As a labor organizer, I see our fight against the bosses as being fundamental to transforming the cultural hierarchies that subjugate working people. Cultural hierarchies are part and parcel to the social reproduction of capitalism and can therefore only be overcome through class struggle.
Let’s go back to the issue of wage theft, where billions are stolen from low-income people. For poor women, it’s very difficult to leave an abusive partner when the boss is stealing their wages. Again, the solution isn’t abstract intersectional affinity with an identity group, it’s material class struggle. Just as faith without deeds is dead, so too is solidarity without struggle.

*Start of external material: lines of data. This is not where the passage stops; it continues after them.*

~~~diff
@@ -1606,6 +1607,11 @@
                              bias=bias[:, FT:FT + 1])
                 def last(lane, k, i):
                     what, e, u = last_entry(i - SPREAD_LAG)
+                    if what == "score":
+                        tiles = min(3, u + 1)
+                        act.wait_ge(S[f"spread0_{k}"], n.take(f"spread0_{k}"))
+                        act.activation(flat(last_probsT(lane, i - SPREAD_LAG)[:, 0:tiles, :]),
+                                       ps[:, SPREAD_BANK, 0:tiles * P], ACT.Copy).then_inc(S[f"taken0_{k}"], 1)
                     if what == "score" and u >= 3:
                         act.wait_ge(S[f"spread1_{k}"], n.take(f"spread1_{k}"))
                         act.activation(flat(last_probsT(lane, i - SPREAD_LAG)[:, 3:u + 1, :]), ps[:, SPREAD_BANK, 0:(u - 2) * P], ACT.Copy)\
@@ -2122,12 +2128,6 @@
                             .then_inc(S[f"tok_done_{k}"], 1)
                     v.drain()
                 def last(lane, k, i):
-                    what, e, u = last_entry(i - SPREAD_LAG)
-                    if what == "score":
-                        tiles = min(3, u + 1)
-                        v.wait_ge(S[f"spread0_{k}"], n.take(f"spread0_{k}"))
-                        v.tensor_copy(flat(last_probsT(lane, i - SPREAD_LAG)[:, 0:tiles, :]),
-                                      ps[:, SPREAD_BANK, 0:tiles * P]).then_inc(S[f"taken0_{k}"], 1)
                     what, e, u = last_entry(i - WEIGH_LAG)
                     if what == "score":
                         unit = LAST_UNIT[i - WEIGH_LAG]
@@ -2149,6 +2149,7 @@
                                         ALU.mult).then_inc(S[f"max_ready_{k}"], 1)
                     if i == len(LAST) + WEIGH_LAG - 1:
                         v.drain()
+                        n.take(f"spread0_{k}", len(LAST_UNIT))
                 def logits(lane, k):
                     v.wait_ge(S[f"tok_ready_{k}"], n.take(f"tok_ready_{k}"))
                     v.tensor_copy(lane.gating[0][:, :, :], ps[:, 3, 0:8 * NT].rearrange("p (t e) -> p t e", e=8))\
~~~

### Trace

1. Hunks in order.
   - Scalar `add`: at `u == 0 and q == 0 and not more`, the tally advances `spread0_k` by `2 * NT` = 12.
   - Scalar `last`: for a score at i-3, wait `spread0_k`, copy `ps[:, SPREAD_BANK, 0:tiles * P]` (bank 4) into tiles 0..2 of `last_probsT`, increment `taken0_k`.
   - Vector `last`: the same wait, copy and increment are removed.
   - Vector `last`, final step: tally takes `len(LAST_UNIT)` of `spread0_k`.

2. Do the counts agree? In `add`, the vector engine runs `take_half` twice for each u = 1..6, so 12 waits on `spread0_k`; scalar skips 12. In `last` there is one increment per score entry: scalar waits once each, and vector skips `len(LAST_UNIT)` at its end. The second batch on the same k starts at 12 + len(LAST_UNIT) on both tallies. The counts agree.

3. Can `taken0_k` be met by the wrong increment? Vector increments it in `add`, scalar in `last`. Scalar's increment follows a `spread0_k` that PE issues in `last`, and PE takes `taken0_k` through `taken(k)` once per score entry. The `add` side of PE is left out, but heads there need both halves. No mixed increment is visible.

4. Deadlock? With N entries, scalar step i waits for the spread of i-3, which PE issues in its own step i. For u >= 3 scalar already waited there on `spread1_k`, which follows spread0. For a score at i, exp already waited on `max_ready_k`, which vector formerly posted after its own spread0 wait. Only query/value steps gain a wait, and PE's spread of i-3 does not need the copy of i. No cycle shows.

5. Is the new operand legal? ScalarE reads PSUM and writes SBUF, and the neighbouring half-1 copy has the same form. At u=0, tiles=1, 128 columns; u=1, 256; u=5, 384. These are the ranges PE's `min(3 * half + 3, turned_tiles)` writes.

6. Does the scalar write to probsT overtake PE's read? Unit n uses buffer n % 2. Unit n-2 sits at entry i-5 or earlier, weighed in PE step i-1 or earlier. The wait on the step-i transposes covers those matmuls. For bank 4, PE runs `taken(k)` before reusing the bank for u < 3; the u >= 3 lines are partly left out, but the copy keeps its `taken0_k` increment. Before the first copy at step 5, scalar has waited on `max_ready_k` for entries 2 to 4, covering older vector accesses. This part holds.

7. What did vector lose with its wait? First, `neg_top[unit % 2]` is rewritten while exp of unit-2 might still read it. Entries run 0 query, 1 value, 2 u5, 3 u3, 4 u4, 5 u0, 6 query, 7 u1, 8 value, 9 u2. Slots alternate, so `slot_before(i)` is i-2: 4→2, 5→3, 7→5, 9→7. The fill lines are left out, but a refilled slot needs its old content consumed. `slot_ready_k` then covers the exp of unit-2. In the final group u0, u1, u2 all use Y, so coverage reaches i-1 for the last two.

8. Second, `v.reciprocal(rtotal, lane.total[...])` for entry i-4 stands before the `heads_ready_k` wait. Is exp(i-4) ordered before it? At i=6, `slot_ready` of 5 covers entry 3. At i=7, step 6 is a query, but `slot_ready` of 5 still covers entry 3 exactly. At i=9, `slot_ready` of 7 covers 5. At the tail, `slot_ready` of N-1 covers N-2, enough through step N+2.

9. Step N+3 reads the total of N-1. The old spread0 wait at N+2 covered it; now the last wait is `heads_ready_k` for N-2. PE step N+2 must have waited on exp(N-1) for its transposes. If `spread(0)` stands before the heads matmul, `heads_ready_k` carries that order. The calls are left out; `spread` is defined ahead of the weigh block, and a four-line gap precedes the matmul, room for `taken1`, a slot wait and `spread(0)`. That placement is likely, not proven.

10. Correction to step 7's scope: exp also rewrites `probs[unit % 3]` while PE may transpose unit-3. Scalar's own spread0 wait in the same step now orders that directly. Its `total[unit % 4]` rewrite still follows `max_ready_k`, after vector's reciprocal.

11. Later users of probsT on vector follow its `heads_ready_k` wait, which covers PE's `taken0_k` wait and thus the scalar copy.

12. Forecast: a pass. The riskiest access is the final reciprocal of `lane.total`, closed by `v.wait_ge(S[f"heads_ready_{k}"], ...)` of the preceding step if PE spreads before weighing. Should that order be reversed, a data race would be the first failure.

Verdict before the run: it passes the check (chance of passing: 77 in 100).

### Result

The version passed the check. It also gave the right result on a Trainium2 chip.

Secretaries in my union did an organizing drive a couple decades back. They fought the bosses, and they won real gains in wages, benefits, and respect on the job. In the wake of the victory, around fifteen of the women divorced their husbands. It was the class struggle against the boss which gave them the financial resources, organizing skill, and community support necessary to free themselves from their abusers. That anecdote is my politics in a nutshell. Material struggle changes people, shifts their ideologies, creates opportunity to embrace new cultural practices and institutions.
It’s hard work, but material struggle brings progress. Struggle is just that, struggle; it’s imperfect people striving to make a more perfect world. We will not all get along all the time. But there is no collective struggle for the perpetually offended, who purge and self-isolate their way to irrelevance. That is not to excuse abuse or bigotry, but to know that in wrestling to bring people together in common struggle we create the possibility for shared values, for personal transformation.
That’s difficult work, but changing the world is hard. That fight isn’t on Twitter. It’s not at some panel. It’s not in any of the insular spaces over which WATL obsess. Struggle manifests in the daily routines of ordinary life, the push and pull between workers and bosses, tenants and landowners, and all the other relations that materially facilitate the status quo.
That’s why class struggle is so central, because marginalization doesn’t occur in the abstract. It happens when I can’t get a job, when I get denied for loans, when property managers with available units lie and tell me there are none for rent. To be free of racism, I’m going to have fundamentally transform class society. Period. WATL’s obsession with identity distracts from that mission.
R. L. Stephens is a labor organizer in Chicago and the founding editor of Orchestrated Pulse.